ASSIGNMENT
Your answer should be the full listing, copied word for word.

MATERIAL PROVIDED
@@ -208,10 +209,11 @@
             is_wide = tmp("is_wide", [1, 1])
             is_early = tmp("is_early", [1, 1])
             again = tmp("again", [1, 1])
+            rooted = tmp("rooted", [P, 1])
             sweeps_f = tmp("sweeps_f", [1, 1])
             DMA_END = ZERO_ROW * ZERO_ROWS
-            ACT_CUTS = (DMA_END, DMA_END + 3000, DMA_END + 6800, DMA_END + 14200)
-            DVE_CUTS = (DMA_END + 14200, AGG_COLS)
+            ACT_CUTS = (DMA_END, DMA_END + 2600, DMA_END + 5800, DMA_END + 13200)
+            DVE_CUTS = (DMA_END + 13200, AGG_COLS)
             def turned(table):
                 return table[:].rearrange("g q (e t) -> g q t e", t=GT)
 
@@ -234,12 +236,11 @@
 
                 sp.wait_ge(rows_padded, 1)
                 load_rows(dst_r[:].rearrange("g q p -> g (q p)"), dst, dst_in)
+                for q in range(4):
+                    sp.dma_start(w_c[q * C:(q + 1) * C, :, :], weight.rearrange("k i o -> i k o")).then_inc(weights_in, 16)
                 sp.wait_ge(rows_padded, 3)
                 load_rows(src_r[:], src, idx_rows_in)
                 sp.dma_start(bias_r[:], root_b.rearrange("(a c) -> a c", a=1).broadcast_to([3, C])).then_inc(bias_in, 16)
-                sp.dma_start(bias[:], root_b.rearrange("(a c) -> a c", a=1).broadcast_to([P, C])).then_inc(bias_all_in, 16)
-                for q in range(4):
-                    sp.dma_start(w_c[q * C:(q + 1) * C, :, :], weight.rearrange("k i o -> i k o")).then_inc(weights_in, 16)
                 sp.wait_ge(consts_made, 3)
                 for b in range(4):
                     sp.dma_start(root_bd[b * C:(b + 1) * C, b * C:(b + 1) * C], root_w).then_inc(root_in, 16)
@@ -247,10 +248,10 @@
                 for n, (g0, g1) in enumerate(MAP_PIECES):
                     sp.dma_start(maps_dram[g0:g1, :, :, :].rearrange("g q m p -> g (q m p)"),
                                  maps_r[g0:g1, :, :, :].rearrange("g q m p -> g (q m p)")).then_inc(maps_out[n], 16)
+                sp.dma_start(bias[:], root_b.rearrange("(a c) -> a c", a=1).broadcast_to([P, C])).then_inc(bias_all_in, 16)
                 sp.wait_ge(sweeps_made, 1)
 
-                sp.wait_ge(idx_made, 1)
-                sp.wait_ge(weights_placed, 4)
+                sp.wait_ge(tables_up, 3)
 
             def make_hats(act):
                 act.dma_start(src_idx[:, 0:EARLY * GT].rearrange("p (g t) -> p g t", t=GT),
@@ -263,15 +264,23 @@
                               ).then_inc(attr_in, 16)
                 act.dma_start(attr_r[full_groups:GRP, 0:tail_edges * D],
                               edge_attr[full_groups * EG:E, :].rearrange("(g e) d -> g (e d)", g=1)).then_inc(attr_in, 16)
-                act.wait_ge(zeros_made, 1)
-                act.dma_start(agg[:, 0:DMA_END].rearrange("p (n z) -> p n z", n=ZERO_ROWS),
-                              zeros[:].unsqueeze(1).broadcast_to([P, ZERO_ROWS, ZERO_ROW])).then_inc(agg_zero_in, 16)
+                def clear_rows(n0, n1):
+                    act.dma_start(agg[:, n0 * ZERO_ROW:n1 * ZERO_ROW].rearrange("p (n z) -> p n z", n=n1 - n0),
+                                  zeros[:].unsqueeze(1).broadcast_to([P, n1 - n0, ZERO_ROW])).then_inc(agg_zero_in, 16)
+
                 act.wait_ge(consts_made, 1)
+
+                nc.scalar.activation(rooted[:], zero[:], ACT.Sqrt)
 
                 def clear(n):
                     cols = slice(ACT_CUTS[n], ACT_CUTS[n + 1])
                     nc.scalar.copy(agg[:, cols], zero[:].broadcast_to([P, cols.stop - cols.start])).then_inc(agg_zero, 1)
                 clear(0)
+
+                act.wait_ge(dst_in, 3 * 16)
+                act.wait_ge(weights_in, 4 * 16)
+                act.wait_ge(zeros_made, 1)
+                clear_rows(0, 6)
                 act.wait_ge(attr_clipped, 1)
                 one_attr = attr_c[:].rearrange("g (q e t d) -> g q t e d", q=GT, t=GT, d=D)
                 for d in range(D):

WRITTEN ANSWER
@@ -208,10 +209,11 @@
             is_wide = tmp("is_wide", [1, 1])
             is_early = tmp("is_early", [1, 1])
             again = tmp("again", [1, 1])
+            rooted = tmp("rooted", [P, 1])
             sweeps_f = tmp("sweeps_f", [1, 1])
             DMA_END = ZERO_ROW * ZERO_ROWS
-            ACT_CUTS = (DMA_END, DMA_END + 3000, DMA_END + 6800, DMA_END + 14200)
-            DVE_CUTS = (DMA_END + 14200, AGG_COLS)
+            ACT_CUTS = (DMA_END, DMA_END + 2600, DMA_END + 5800, DMA_END + 13200)
+            DVE_CUTS = (DMA_END + 13200, AGG_COLS)
             def turned(table):
                 return table[:].rearrange("g q (e t) -> g q t e", t=GT)
 
@@ -234,12 +236,11 @@
 
                 sp.wait_ge(rows_padded, 1)
                 load_rows(dst_r[:].rearrange("g q p -> g (q p)"), dst, dst_in)
+                for q in range(4):
+                    sp.dma_start(w_c[q * C:(q + 1) * C, :, :], weight.rearrange("k i o -> i k o")).then_inc(weights_in, 16)
                 sp.wait_ge(rows_padded, 3)
                 load_rows(src_r[:], src, idx_rows_in)
                 sp.dma_start(bias_r[:], root_b.rearrange("(a c) -> a c", a=1).broadcast_to([3, C])).then_inc(bias_in, 16)
-                sp.dma_start(bias[:], root_b.rearrange("(a c) -> a c", a=1).broadcast_to([P, C])).then_inc(bias_all_in, 16)
-                for q in range(4):
-                    sp.dma_start(w_c[q * C:(q + 1) * C, :, :], weight.rearrange("k i o -> i k o")).then_inc(weights_in, 16)
                 sp.wait_ge(consts_made, 3)
                 for b in range(4):
                     sp.dma_start(root_bd[b * C:(b + 1) * C, b * C:(b + 1) * C], root_w).then_inc(root_in, 16)
@@ -247,10 +248,10 @@
                 for n, (g0, g1) in enumerate(MAP_PIECES):
                     sp.dma_start(maps_dram[g0:g1, :, :, :].rearrange("g q m p -> g (q m p)"),
                                  maps_r[g0:g1, :, :, :].rearrange("g q m p -> g (q m p)")).then_inc(maps_out[n], 16)
+                sp.dma_start(bias[:], root_b.rearrange("(a c) -> a c", a=1).broadcast_to([P, C])).then_inc(bias_all_in, 16)
                 sp.wait_ge(sweeps_made, 1)
 
-                sp.wait_ge(idx_made, 1)
-                sp.wait_ge(weights_placed, 4)
+                sp.wait_ge(tables_up, 3)
 
             def make_hats(act):
                 act.dma_start(src_idx[:, 0:EARLY * GT].rearrange("p (g t) -> p g t", t=GT),
@@ -263,15 +264,23 @@
                               ).then_inc(attr_in, 16)
                 act.dma_start(attr_r[full_groups:GRP, 0:tail_edges * D],
                               edge_attr[full_groups * EG:E, :].rearrange("(g e) d -> g (e d)", g=1)).then_inc(attr_in, 16)
-                act.wait_ge(zeros_made, 1)
-                act.dma_start(agg[:, 0:DMA_END].rearrange("p (n z) -> p n z", n=ZERO_ROWS),
-                              zeros[:].unsqueeze(1).broadcast_to([P, ZERO_ROWS, ZERO_ROW])).then_inc(agg_zero_in, 16)
+                def clear_rows(n0, n1):
+                    act.dma_start(agg[:, n0 * ZERO_ROW:n1 * ZERO_ROW].rearrange("p (n z) -> p n z", n=n1 - n0),
+                                  zeros[:].unsqueeze(1).broadcast_to([P, n1 - n0, ZERO_ROW])).then_inc(agg_zero_in, 16)
+
                 act.wait_ge(consts_made, 1)
+
+                nc.scalar.activation(rooted[:], zero[:], ACT.Sqrt)
 
                 def clear(n):
                     cols = slice(ACT_CUTS[n], ACT_CUTS[n + 1])
                     nc.scalar.copy(agg[:, cols], zero[:].broadcast_to([P, cols.stop - cols.start])).then_inc(agg_zero, 1)
                 clear(0)
+
+                act.wait_ge(dst_in, 3 * 16)
+                act.wait_ge(weights_in, 4 * 16)
+                act.wait_ge(zeros_made, 1)
+                clear_rows(0, 6)
                 act.wait_ge(attr_clipped, 1)
                 one_attr = attr_c[:].rearrange("g (q e t d) -> g q t e d", q=GT, t=GT, d=D)
                 for d in range(D):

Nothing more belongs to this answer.